Army scientists and industry collaborators have successfully protected laboratory animals from lethal hantavirus disease using a novel approach that combines DNA vaccines and duck eggs. The work appears in a recent edition of the online scientific journal PLoS ONE, published by the Public Library of Science.
According to first author Jay W. Hooper of the U.S. Army Medical Research Institute of Infectious Diseases (USAMRIID), this is the first time that the DNA vaccine/duck egg system has been shown to produce an antiviral product capable of protecting against hantavirus disease.
Hantavirus causes a condition known as hantavirus pulmonary syndrome (HPS), which has a case fatality rate of 35-40 percent.
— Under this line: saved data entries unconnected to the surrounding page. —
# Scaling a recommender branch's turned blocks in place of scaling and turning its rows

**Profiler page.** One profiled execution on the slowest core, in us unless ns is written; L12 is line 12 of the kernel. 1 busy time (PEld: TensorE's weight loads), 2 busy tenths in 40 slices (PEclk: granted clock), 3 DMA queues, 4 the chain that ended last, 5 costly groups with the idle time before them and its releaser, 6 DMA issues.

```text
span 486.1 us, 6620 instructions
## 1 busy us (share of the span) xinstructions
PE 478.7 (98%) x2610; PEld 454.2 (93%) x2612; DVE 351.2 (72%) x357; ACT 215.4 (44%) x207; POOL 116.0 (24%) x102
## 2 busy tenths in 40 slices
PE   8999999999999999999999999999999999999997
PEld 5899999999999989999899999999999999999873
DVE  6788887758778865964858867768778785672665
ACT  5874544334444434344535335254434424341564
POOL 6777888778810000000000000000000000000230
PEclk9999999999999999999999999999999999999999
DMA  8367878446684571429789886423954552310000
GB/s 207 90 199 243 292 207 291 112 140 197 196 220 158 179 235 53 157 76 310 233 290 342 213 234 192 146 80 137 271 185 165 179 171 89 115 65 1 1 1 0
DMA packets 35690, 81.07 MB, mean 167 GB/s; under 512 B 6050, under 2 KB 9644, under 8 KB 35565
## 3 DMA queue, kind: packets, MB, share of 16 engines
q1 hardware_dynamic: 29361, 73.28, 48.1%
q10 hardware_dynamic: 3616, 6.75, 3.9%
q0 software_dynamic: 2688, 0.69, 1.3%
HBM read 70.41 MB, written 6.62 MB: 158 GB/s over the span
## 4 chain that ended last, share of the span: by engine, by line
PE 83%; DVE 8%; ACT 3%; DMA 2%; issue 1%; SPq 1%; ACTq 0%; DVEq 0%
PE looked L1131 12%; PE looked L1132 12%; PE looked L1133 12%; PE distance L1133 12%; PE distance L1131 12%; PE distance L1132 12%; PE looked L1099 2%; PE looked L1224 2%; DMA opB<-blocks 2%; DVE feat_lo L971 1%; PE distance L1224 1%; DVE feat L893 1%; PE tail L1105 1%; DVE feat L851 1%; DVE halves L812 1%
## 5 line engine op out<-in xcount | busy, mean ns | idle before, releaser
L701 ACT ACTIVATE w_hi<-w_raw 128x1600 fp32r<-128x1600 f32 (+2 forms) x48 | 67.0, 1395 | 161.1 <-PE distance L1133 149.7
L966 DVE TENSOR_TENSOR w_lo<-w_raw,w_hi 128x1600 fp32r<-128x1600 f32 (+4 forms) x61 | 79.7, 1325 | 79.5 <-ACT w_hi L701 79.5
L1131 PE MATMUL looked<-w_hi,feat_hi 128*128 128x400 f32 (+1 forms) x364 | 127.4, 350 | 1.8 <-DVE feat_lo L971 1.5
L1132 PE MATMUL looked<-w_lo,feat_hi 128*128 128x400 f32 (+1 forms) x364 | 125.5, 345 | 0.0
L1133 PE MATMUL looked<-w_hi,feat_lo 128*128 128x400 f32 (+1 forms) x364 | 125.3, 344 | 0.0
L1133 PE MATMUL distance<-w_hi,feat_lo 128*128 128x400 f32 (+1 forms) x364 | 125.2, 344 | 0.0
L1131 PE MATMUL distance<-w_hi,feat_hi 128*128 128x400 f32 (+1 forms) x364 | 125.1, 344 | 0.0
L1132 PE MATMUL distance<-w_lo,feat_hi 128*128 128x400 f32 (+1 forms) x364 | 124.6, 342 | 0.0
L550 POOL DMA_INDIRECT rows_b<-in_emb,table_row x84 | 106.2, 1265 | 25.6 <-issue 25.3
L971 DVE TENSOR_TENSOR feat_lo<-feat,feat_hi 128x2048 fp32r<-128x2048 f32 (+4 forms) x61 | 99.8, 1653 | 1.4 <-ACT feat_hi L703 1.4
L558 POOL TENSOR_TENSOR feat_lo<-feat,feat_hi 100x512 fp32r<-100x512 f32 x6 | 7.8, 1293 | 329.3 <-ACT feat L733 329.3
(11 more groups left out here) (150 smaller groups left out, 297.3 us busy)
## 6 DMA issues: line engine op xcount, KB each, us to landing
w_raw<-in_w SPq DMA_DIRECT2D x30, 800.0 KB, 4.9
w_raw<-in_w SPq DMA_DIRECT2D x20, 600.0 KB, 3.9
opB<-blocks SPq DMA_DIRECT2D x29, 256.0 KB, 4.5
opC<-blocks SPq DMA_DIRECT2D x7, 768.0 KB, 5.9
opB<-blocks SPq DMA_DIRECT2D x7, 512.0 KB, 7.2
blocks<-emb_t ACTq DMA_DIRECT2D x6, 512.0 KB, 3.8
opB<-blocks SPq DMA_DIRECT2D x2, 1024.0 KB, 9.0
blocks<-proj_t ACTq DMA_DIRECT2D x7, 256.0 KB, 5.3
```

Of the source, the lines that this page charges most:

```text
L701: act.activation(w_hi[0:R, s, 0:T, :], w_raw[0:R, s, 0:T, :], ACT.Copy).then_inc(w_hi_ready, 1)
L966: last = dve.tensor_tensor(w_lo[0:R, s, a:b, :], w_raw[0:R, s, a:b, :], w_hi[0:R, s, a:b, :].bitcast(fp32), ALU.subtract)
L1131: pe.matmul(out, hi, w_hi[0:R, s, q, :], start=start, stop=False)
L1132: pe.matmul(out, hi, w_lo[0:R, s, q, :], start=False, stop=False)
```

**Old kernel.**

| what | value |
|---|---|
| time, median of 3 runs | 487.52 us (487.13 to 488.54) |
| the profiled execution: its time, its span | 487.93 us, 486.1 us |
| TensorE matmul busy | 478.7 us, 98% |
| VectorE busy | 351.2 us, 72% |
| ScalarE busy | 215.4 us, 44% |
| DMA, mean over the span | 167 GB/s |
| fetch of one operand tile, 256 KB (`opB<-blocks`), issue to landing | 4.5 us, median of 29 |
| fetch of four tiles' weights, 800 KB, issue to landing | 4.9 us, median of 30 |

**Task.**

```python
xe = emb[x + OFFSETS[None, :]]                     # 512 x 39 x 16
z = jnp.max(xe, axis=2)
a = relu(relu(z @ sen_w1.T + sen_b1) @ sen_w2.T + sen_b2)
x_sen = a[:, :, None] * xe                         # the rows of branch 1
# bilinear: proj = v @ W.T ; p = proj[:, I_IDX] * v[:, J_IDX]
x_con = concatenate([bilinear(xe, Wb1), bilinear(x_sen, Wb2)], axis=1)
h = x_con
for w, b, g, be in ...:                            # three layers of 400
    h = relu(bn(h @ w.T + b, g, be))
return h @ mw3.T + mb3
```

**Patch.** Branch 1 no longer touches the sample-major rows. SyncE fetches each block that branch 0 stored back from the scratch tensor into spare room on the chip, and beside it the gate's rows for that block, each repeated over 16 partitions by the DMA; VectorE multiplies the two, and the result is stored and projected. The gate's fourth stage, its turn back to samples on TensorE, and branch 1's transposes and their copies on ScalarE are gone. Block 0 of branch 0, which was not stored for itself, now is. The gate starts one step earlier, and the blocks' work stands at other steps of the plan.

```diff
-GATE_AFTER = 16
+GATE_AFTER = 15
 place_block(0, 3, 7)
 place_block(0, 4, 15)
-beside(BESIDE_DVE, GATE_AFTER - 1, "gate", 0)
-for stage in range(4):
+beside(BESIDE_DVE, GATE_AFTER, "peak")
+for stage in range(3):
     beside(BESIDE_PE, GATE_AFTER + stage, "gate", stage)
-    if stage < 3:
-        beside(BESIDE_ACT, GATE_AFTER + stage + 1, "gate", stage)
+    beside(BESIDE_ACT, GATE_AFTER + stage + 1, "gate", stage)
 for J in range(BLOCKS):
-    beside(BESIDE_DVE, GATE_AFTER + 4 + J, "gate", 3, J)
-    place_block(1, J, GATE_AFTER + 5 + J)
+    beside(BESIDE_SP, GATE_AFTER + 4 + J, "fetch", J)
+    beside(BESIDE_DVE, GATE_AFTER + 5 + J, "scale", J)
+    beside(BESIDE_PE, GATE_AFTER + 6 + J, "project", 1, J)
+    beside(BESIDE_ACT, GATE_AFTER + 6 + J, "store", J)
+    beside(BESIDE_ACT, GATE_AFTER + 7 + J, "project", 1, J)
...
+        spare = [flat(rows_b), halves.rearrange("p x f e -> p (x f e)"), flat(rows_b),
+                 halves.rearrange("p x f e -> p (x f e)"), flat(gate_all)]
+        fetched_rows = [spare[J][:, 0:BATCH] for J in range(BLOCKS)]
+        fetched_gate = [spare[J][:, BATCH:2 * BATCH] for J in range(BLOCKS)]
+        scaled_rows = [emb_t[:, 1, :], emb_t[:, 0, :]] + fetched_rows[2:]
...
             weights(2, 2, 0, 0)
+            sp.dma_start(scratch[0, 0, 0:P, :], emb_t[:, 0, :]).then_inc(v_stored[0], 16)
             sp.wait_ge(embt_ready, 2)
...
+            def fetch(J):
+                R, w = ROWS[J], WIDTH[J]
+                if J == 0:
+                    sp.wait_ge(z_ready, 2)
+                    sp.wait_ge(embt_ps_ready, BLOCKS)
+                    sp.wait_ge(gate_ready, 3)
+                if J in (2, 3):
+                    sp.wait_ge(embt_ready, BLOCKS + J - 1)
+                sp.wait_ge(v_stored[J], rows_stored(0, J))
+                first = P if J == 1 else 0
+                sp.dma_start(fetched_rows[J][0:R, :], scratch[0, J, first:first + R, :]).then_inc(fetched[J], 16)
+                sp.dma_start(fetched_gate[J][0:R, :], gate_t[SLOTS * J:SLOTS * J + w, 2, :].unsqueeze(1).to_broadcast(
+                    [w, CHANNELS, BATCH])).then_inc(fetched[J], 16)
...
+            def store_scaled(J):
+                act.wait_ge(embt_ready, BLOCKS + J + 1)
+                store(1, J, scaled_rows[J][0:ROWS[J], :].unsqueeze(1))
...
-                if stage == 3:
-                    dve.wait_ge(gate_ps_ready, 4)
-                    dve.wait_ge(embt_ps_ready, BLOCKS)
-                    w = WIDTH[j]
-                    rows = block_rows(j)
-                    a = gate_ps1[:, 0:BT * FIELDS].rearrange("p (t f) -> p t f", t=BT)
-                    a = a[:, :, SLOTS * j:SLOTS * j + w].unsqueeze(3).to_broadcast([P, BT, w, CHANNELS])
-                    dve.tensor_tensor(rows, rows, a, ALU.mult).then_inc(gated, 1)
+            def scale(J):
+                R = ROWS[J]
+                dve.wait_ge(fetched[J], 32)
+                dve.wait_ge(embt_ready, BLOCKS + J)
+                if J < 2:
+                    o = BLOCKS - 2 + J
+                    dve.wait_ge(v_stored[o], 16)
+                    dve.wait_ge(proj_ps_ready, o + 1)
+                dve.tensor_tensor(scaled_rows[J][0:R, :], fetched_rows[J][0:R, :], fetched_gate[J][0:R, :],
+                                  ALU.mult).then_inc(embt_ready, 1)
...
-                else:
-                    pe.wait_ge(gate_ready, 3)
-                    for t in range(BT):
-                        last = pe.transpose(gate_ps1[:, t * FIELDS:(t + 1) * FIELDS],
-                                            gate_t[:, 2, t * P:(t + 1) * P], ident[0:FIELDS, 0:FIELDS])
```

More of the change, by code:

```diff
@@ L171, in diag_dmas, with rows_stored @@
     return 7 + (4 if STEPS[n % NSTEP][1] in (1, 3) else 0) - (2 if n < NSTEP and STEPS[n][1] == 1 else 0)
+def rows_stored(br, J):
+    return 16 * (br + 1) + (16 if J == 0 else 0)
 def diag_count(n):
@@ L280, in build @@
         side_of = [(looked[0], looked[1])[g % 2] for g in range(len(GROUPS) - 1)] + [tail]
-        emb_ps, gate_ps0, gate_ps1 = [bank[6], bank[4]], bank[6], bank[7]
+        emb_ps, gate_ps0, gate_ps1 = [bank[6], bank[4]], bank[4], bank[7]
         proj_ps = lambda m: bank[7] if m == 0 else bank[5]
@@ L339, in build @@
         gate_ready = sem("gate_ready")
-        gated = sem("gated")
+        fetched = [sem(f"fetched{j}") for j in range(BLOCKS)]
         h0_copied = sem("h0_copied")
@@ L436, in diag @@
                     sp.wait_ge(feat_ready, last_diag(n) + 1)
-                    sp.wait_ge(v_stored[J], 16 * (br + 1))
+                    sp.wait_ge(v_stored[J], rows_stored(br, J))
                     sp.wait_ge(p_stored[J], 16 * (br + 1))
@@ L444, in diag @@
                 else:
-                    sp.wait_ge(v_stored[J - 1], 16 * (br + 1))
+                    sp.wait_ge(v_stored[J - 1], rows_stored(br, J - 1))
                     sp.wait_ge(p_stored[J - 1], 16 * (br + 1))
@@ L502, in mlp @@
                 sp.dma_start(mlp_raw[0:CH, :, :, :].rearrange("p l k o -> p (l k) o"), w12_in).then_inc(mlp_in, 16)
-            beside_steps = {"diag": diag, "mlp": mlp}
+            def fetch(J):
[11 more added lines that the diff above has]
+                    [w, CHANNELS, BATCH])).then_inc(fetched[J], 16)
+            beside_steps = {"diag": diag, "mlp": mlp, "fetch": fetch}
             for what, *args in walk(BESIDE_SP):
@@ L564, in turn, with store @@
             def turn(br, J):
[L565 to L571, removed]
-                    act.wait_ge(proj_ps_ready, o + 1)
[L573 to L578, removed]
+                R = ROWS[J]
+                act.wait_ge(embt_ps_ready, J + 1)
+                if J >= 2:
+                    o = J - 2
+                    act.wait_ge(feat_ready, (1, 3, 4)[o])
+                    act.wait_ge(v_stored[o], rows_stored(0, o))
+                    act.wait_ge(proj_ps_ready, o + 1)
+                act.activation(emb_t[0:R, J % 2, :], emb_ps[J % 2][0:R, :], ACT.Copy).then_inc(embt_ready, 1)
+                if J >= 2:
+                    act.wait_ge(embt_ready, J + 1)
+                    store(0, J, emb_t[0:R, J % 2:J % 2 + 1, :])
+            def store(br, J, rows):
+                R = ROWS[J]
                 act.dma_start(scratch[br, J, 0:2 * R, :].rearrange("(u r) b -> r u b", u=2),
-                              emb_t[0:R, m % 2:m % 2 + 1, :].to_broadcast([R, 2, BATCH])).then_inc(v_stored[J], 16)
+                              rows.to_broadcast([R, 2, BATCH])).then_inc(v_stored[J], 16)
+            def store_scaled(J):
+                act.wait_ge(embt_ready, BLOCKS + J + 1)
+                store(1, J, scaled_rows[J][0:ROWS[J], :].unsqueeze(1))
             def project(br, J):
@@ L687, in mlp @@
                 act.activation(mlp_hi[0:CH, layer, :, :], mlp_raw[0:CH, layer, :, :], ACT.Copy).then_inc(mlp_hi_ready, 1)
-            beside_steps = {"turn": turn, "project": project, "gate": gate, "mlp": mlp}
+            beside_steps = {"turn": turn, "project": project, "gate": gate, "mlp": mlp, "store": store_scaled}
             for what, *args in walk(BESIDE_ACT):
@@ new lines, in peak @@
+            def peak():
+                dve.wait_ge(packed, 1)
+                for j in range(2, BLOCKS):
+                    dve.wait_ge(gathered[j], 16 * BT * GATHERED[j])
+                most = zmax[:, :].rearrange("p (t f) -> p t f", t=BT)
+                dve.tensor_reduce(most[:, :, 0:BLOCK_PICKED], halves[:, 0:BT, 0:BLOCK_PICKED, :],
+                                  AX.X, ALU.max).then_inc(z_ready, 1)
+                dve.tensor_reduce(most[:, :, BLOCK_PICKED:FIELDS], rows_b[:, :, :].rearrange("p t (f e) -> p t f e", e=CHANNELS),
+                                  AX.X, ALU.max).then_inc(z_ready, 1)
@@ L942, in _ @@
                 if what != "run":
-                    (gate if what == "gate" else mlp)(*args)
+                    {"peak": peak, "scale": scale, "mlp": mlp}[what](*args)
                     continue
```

Currently there are no vaccines, prophylactics, or therapeutics to prevent or treat this highly pathogenic disease.
In this study, the research team used a hamster model of Andes virus, which is the predominant cause of HPS in South America and the only hantavirus known to be transmitted person-to-person. Infection of Syrian hamsters with Andes virus, as demonstrated in earlier studies at USAMRIID, results in a disease that closely mimics human HPS in incubation time, symptoms of respiratory distress, and disease pathology. This makes it an ideal system for evaluating the feasibility of postexposure protection strategies.
Collaborating with Aldevron of Fargo, N.D. and the Universidad del Desarrollo in Santiago, Chile, Hooper and his team first evaluated a natural product, human polyclonal antibody, which was obtained as fresh frozen plasma (FFP) from a patient who survived HPS. Their results indicate that FFP shows promise as a post-exposure preventive treatment for HPS.
The team then vaccinated ducks with a DNA vaccine against Andes virus. This vaccine, initially developed and tested at USAMRIID, uses genetic material, or DNA, that encodes a specific hantavirus gene to elicit an immune response in the recipient.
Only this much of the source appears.